*** Opening Dataset extract ***

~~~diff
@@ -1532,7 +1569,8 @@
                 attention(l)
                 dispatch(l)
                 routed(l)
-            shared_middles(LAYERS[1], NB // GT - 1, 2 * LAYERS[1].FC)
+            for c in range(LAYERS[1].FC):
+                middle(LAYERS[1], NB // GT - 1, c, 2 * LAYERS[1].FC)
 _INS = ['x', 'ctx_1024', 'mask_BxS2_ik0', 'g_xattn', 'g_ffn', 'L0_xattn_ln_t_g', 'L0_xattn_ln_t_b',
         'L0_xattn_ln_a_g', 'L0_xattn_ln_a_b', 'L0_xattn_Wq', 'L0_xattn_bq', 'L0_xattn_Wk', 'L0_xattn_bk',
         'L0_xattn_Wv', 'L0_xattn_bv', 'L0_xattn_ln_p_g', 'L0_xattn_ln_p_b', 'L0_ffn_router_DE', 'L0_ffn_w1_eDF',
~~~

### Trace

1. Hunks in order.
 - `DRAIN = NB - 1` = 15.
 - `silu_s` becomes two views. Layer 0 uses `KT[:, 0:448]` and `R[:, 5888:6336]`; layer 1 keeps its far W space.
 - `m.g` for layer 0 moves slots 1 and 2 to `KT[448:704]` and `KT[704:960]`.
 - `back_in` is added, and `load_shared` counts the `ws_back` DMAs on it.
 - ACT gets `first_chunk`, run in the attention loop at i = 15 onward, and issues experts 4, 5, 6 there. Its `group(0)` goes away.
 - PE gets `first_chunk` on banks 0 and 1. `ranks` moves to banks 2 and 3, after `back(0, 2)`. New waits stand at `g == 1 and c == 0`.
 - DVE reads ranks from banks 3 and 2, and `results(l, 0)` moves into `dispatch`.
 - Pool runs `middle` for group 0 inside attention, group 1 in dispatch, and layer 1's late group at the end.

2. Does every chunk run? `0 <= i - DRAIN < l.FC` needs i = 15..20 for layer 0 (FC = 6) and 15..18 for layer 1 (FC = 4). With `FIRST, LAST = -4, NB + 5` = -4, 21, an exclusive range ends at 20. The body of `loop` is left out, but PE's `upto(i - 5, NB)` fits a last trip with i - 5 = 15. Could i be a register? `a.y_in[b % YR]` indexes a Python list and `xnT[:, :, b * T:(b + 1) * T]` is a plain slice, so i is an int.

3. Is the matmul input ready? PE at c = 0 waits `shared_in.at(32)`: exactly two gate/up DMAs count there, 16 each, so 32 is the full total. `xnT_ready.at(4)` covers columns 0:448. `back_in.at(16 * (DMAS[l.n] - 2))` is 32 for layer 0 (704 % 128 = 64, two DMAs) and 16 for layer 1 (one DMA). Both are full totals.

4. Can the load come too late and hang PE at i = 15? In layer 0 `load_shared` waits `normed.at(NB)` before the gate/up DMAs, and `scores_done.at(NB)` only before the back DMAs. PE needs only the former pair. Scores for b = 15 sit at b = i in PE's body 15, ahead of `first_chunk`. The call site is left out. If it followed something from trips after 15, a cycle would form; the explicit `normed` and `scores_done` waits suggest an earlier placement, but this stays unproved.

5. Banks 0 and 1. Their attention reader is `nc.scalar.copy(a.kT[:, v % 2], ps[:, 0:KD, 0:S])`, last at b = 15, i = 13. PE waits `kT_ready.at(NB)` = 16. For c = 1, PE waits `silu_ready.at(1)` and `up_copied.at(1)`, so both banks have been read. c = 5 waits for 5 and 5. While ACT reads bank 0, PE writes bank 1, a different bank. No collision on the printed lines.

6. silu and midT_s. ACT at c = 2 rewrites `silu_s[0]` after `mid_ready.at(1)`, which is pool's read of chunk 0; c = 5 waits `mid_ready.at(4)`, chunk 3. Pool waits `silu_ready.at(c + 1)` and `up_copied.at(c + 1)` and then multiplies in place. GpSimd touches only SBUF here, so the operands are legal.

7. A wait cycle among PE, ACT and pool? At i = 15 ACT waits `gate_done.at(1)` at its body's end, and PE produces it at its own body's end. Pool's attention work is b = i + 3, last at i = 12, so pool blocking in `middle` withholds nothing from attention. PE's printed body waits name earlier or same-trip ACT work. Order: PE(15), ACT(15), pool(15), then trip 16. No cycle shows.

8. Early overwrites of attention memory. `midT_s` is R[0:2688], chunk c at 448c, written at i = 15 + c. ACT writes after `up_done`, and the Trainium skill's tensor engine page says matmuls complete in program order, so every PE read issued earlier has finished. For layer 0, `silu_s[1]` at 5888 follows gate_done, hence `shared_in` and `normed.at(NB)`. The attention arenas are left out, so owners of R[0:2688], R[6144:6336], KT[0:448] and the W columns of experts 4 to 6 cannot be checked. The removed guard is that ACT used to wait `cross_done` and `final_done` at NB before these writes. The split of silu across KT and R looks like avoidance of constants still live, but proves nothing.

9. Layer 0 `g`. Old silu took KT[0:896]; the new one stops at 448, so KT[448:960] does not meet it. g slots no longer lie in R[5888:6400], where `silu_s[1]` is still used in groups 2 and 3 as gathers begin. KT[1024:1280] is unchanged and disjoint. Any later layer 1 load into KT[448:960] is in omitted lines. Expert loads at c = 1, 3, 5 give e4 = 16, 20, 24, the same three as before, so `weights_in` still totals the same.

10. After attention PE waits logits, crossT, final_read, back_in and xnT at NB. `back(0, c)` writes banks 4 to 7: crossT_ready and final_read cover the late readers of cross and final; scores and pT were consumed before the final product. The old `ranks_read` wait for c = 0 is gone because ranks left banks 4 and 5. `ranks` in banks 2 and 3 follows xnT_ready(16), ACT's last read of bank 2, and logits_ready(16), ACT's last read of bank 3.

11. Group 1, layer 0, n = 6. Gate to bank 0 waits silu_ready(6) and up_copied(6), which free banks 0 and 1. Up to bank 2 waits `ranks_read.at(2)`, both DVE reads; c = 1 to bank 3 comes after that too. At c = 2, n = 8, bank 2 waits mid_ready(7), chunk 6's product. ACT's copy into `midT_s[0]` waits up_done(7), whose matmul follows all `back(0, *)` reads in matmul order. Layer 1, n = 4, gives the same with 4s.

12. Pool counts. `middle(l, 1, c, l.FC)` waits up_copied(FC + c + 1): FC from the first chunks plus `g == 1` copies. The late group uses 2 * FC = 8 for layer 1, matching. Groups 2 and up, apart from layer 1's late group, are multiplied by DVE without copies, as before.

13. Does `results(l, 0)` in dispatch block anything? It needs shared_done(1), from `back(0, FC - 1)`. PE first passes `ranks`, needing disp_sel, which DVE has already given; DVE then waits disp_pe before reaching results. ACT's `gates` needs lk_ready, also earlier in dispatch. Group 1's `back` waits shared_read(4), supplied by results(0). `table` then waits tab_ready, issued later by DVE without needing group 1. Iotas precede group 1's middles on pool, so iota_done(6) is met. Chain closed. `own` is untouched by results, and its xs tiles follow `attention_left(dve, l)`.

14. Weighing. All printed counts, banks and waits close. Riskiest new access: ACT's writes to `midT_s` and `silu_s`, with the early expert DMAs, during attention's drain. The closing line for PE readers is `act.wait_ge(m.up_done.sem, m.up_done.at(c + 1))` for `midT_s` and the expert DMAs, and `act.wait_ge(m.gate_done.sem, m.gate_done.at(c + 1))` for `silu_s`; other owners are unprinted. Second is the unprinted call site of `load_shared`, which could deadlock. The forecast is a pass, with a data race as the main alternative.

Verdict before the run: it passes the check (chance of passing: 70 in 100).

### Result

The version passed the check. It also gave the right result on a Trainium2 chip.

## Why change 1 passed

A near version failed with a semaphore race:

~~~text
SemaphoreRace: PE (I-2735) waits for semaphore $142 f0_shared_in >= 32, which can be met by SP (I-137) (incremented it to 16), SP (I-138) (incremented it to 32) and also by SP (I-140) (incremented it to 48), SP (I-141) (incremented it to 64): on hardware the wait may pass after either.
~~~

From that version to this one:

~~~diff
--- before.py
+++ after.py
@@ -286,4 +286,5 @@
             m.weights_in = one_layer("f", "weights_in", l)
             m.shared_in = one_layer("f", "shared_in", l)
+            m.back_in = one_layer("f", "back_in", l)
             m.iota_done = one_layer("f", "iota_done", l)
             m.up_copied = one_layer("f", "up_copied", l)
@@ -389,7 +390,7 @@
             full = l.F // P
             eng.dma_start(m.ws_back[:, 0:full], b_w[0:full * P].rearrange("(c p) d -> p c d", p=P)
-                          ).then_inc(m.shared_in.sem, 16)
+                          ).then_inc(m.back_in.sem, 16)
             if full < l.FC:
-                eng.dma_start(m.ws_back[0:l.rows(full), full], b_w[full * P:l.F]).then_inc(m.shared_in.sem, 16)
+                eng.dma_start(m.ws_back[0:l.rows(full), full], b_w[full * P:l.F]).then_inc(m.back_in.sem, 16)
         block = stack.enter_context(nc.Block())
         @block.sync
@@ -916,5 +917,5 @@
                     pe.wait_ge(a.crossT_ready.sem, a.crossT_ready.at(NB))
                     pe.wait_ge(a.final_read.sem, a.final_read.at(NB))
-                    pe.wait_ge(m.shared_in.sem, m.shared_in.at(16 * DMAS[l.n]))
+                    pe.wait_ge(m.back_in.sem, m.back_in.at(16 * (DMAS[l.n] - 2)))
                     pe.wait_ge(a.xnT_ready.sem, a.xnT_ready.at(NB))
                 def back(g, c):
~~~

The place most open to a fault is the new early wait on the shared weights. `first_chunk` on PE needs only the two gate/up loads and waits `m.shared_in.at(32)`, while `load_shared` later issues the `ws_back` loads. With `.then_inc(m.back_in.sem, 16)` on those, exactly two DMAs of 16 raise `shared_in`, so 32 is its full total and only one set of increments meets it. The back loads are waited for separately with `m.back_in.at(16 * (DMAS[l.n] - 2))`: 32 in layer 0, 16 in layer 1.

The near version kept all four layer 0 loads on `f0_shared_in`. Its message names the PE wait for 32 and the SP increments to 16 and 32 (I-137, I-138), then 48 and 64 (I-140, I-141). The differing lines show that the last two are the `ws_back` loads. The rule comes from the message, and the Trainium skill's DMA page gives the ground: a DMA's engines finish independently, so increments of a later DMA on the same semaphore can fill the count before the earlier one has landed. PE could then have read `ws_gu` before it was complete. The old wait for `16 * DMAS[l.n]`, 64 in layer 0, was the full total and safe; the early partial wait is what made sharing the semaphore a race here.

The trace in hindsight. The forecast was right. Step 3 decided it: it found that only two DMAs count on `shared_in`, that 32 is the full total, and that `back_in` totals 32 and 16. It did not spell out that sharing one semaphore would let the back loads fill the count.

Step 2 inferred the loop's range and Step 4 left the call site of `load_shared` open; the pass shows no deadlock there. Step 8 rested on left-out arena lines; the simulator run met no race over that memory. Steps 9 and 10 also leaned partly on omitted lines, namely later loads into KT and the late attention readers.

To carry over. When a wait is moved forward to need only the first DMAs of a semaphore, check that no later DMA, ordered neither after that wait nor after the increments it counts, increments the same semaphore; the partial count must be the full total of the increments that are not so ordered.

*** Closing Dataset extract ***

# [To do]
Every line above with the word "uses" belongs in the answer, copied as written.

# [Output below]
 - `silu_s` becomes two views. Layer 0 uses `KT[:, 0:448]` and `R[:, 5888:6336]`; layer 1 keeps its far W space.
12. Pool counts. `middle(l, 1, c, l.FC)` waits up_copied(FC + c + 1): FC from the first chunks plus `g == 1` copies. The late group uses 2 * FC = 8 for layer 1, matching. Groups 2 and up, apart from layer 1's late group, are multiplied by DVE without copies, as before.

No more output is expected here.